Background & Motivation¶
Background: GD is the most fundamental and thoroughly researched optimization algorithm in deep learning. Classical analysis (convex + \(L\)-smooth) dictates that as long as the learning rate satisfies \(0<\eta<2/L\), GD converges stably with standard convergence rates. Based on second-order approximations near a local minimum, a more refined conclusion is that convergence usually requires \(0<\eta<2/\lambda_n\), where \(\lambda_n\) is the maximum eigenvalue of the Hessian at the minimum.

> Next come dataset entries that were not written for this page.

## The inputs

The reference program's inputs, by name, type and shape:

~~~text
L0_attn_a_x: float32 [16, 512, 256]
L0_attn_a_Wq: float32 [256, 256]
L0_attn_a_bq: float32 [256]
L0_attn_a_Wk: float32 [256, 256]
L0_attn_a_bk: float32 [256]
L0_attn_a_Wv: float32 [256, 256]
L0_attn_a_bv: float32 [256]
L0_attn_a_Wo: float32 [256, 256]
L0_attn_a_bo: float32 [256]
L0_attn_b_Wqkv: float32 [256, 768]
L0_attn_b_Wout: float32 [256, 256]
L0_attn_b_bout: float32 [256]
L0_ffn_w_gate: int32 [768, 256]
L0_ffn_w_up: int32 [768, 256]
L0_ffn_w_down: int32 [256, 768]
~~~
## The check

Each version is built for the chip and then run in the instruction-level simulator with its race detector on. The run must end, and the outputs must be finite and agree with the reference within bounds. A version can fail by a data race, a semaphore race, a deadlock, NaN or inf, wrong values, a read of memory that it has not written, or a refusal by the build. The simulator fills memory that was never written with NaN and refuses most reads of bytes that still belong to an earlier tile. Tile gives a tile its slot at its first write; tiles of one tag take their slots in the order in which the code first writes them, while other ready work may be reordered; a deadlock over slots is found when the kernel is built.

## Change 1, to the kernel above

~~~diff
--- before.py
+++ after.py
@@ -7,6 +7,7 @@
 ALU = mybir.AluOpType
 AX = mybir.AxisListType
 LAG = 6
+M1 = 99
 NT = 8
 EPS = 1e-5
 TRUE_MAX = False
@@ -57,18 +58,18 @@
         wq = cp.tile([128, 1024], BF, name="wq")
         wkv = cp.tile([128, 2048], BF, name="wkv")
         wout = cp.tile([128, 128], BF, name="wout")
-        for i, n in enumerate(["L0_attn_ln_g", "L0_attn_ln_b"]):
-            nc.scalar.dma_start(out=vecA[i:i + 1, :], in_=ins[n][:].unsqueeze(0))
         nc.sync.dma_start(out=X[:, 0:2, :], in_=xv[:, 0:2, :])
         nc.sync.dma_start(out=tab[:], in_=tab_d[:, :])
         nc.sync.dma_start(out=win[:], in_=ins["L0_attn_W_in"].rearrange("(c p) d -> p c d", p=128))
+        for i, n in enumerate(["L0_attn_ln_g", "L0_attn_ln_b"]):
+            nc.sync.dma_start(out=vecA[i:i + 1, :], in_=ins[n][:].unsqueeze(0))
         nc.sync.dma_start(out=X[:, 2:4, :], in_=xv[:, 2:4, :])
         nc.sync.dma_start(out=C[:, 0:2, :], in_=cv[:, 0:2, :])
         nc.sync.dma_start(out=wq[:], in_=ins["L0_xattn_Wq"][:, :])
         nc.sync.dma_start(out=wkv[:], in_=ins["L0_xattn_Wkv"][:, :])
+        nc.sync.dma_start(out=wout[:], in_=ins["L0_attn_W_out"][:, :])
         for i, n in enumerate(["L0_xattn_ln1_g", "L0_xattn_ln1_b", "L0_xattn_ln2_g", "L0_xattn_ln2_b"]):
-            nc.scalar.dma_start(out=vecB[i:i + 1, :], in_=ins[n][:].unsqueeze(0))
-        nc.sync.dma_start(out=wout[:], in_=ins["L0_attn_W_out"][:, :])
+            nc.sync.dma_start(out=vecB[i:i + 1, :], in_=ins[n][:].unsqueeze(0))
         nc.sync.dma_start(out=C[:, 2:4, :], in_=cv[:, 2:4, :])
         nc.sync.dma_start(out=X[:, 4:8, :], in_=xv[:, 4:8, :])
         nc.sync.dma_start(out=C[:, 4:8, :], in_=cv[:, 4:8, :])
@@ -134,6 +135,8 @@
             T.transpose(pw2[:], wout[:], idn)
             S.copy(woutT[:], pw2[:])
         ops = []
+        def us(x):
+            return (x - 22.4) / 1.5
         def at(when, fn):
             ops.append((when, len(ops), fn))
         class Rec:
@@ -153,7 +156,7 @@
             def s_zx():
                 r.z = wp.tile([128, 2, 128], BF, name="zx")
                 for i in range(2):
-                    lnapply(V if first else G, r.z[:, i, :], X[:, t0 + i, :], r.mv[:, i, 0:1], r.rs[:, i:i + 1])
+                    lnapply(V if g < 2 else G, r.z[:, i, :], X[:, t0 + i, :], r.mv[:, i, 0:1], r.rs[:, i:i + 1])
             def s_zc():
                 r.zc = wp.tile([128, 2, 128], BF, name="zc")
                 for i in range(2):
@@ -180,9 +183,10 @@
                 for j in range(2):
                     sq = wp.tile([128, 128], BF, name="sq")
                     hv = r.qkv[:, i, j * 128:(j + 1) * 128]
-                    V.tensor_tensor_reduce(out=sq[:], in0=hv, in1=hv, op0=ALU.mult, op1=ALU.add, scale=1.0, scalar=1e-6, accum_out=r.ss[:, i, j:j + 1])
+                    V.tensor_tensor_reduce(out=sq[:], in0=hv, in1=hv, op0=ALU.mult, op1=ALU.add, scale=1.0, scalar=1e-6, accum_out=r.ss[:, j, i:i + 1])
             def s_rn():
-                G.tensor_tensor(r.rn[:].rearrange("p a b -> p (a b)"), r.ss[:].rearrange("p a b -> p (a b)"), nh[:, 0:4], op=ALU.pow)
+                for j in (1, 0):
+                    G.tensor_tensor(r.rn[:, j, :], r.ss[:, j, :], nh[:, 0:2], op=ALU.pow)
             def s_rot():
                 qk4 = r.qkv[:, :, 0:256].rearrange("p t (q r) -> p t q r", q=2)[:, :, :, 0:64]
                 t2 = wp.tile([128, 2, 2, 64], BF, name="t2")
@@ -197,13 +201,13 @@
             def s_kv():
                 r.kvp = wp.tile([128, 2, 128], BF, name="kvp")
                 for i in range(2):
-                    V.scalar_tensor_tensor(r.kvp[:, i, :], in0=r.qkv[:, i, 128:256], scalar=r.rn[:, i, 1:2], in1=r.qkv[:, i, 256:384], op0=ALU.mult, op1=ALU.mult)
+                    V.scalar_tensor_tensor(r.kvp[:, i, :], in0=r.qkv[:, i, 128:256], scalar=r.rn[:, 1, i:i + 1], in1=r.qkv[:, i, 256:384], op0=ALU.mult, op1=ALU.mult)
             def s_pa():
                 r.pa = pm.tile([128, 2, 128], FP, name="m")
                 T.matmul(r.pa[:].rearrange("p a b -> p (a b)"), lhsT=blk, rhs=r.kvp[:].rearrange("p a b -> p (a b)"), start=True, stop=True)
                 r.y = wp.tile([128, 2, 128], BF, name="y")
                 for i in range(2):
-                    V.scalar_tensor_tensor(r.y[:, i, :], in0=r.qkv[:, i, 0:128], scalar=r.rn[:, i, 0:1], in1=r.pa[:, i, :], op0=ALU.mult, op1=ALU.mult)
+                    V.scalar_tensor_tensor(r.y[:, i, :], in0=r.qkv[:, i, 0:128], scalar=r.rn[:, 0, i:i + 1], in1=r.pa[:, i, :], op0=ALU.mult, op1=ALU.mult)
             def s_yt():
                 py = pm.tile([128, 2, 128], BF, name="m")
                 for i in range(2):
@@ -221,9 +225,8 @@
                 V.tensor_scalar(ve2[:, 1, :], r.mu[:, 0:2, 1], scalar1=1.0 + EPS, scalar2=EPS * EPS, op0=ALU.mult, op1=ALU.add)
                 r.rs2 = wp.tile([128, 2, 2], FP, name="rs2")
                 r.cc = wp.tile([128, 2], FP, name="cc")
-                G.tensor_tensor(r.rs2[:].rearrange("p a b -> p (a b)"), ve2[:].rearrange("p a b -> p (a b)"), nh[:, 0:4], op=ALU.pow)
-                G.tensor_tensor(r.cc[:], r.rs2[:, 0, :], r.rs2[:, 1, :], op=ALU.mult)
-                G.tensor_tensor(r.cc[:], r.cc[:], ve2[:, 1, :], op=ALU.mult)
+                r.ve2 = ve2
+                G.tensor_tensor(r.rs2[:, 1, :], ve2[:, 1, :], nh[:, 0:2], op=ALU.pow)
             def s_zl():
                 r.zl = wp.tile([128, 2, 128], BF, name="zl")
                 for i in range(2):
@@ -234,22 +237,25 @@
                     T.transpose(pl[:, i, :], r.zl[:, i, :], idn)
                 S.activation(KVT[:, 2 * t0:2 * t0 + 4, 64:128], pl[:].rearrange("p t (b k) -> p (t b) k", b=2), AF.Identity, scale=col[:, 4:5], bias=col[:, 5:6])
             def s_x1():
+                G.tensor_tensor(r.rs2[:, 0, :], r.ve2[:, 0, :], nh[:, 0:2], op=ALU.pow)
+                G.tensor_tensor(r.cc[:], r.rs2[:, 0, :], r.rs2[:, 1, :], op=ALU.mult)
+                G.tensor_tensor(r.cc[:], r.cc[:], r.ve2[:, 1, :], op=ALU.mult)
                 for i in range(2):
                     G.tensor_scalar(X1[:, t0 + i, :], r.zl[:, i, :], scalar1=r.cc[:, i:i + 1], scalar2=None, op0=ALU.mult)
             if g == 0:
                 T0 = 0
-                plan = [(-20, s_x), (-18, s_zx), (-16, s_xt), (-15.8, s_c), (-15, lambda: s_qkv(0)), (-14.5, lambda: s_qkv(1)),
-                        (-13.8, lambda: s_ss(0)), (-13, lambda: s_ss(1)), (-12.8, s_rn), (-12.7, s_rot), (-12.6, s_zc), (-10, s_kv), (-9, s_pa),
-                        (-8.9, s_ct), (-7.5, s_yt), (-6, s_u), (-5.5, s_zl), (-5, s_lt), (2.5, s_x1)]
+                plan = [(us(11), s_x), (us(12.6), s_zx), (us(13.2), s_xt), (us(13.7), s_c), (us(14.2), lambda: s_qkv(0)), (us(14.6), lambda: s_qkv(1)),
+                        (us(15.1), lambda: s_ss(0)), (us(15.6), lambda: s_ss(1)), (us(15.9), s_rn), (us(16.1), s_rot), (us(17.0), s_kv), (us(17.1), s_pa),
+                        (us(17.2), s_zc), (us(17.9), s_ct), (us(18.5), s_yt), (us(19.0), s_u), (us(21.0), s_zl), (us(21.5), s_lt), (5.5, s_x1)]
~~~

Limitations of Prior Work: These classical frameworks only answer "whether it will converge" and "how fast it converges," while providing almost no characterization of what the trajectory looks like—especially the direction from which GD approaches a local minimum. More awkwardly, experiments often show GD continuing to progress even when \(2/\eta\) is smaller than the current sharpness (violating classical stability conditions). This is the Edge of Stability (EoS) phenomenon observed by Cohen et al., where the loss fluctuates non-monotonically over short time scales while the sharpness hovers around \(2/\eta\). Classical theory is unable to explain these dynamics of "unstable yet progressing" optimization.
Key Challenge: For continuous-time gradient flow, a definitive answer exists—the Gradient Conjecture proposed by René Thom and proven by Parusinski et al. (2000) asserts that the normalized secant \(\frac{x(t)-x_0}{\|x(t)-x_0\|}\) of a gradient flow trajectory of an analytic function must converge near a critical point (the direction exists). However, discrete GD introduces a learning rate \(\eta\), meaning step sizes are no longer infinitesimal. Whether such directions still exist or if large \(\eta\) values trigger behaviors absent in continuous time has remained unanswered.
Goal: To "translate" the continuous-time Gradient Conjecture to discrete GD and characterize what determines the convergence direction.
Key Insight: The authors observe behavior in a simple quadratic example. For \(f(x,y)=x^2/2+2y^2\), the analytical GD solution is \(x_k=(1-\eta)^k x_0,\ y_k=(1-4\eta)^k y_0\). Examining the normalized vector \(v_k=\frac{(x_k,y_k)}{\|(x_k,y_k)\|}\): when \(0<\eta<2/5\), \(v_k\to(\mathrm{sign}(x_0),0)\) (locking onto the small eigenvalue direction, the \(x\)-axis); when \(2/5<\eta<1/2\), \((-1)^k v_k\to(0,\mathrm{sign}(y_0))\) (alternating oscillation along the large eigenvalue direction, the \(y\)-axis). This pattern persists even with higher-order perturbations. This "phase transition" suggests the direction is determined by the relative relationship between the learning rate and the eigenvalues.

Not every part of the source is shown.